Еще зимой покидали они родные горы и летели на заснеженный, промерзший Остров. Поселившись в гостиницах, частных домах, армяне до самой весны выбивали заказы, заключали договора, знакомились с хорошими людьми. Раз в неделю вызывали по телефону родных и через всю страну, забивая гортанными голосами атмосферные помехи на десяти тысячах километров, кричали, хохотали, шутили, услышав в трубке родной писк. А потом, возбужденные и радостные, шли по темным сырым улицам и до глубокой ночи мечтали об Армении, которую увидят не раньше, чем через полгода.
Пожалуй, по всему Дальнему Востоку, включая Чукотку, Магадан, Камчатку и Курилы, шатались бичи, эти морские, таежные и прочие тунеядцы, которые от тунеядцев материковских отличались непоседливостью, а, возможно, были в чем-то опаснее городских. Матросы, списанные на берег за всевозможные грехи, рыбаки, ожидающие путины, летуны, давно уже потерявшие способность задержаться где-либо хоть на полгода, алкоголики, люди, прибывшие сюда в поисках голубой романтики и теперь употреблявшие это слово разве что в качестве ругательства. Были среди них неудавшиеся поэты и прозаики, так и не нашедшие пробивной темы, за которой прибыли сюда. Здесь встречались сбежавшие от жен, долгов, алиментов, растрат, сбежавшие от опостылевшей конторской жизни, разочарованные в городах, друзьях, самих себе. Были и убежденные сезонники, которые просто ждали момента, чтобы уйти в море, в тайгу, на промысел.
Тяжелую северную богему выдерживали далеко не все, состав бичей постоянно менялся, обновлялся. Матросы в конце концов находили место на судах, рыбаки уходили на лов кальмаров, крабов, сайры, разочарованные быстро разочаровывались и здесь и убирались восвояси притихшие и помудревшие. Поэты находили несложную работу в портах, поселках и успокаивались теперь уже навсегда, делая при этом вид, будто обрели именно то, что так долго искали.

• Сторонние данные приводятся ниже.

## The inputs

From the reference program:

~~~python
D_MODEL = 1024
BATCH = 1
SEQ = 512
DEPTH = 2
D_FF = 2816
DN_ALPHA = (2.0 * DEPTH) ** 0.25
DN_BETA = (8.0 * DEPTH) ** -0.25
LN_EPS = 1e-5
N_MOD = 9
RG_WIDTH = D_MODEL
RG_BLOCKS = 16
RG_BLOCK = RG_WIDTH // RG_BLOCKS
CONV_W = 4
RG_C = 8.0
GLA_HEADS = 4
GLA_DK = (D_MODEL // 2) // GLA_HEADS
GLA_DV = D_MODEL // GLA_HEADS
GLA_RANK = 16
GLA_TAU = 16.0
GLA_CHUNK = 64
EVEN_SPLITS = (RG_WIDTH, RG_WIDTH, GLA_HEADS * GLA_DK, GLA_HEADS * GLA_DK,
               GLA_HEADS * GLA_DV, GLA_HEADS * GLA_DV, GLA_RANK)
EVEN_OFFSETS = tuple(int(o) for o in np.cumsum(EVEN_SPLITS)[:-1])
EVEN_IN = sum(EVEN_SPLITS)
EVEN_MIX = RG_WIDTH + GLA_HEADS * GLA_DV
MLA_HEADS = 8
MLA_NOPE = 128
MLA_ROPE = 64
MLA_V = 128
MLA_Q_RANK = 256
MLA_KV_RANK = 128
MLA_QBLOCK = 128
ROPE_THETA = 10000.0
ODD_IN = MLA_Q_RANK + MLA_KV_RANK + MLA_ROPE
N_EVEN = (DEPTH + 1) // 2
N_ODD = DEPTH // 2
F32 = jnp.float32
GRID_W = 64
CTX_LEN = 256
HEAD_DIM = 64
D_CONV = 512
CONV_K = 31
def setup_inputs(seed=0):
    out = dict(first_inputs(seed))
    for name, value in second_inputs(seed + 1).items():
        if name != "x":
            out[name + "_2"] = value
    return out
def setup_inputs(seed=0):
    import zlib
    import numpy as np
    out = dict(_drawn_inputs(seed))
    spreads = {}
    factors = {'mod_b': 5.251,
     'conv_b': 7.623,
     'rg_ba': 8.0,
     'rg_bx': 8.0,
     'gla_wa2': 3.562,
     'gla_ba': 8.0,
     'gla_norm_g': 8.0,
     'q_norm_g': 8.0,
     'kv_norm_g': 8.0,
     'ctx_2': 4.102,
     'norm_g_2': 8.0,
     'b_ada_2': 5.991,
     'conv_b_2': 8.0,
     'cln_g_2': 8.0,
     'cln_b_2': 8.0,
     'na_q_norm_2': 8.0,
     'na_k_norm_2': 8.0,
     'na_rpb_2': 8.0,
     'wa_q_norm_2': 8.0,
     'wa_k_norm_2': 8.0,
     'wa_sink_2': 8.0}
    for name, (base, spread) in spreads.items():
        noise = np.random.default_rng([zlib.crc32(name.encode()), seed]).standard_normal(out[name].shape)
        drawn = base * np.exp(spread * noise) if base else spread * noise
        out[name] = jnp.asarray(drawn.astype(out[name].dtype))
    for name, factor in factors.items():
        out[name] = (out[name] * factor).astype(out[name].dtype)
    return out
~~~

На место ушедших бичей приходили новые, принимая их образ жизни, их законы и обычаи. И только немногочисленные убежденные бродяги бессменно состояли в безалаберных и отчаянных рядах бичей, пока не заболевали всерьез или не замерзали где-нибудь по пьянке.
Ездили бичи без билетов, радовались, встречая старых знакомых. И не только потому, что можно было одолжить денег – несмотря ни на что, тосковали они по друзьям, по прежней жизни, когда спали в своих кроватях со своими женами. На радостях нередко тут же спускали одолженные деньги и охотно трепались, выкладывая истории, которые слышали или придумали сами. Были они обидчивы, подозрительны и передвигались по земле со скандалами, драками, оставляя после себя леденящие кровь рассказы об ужасах разгульной жизни.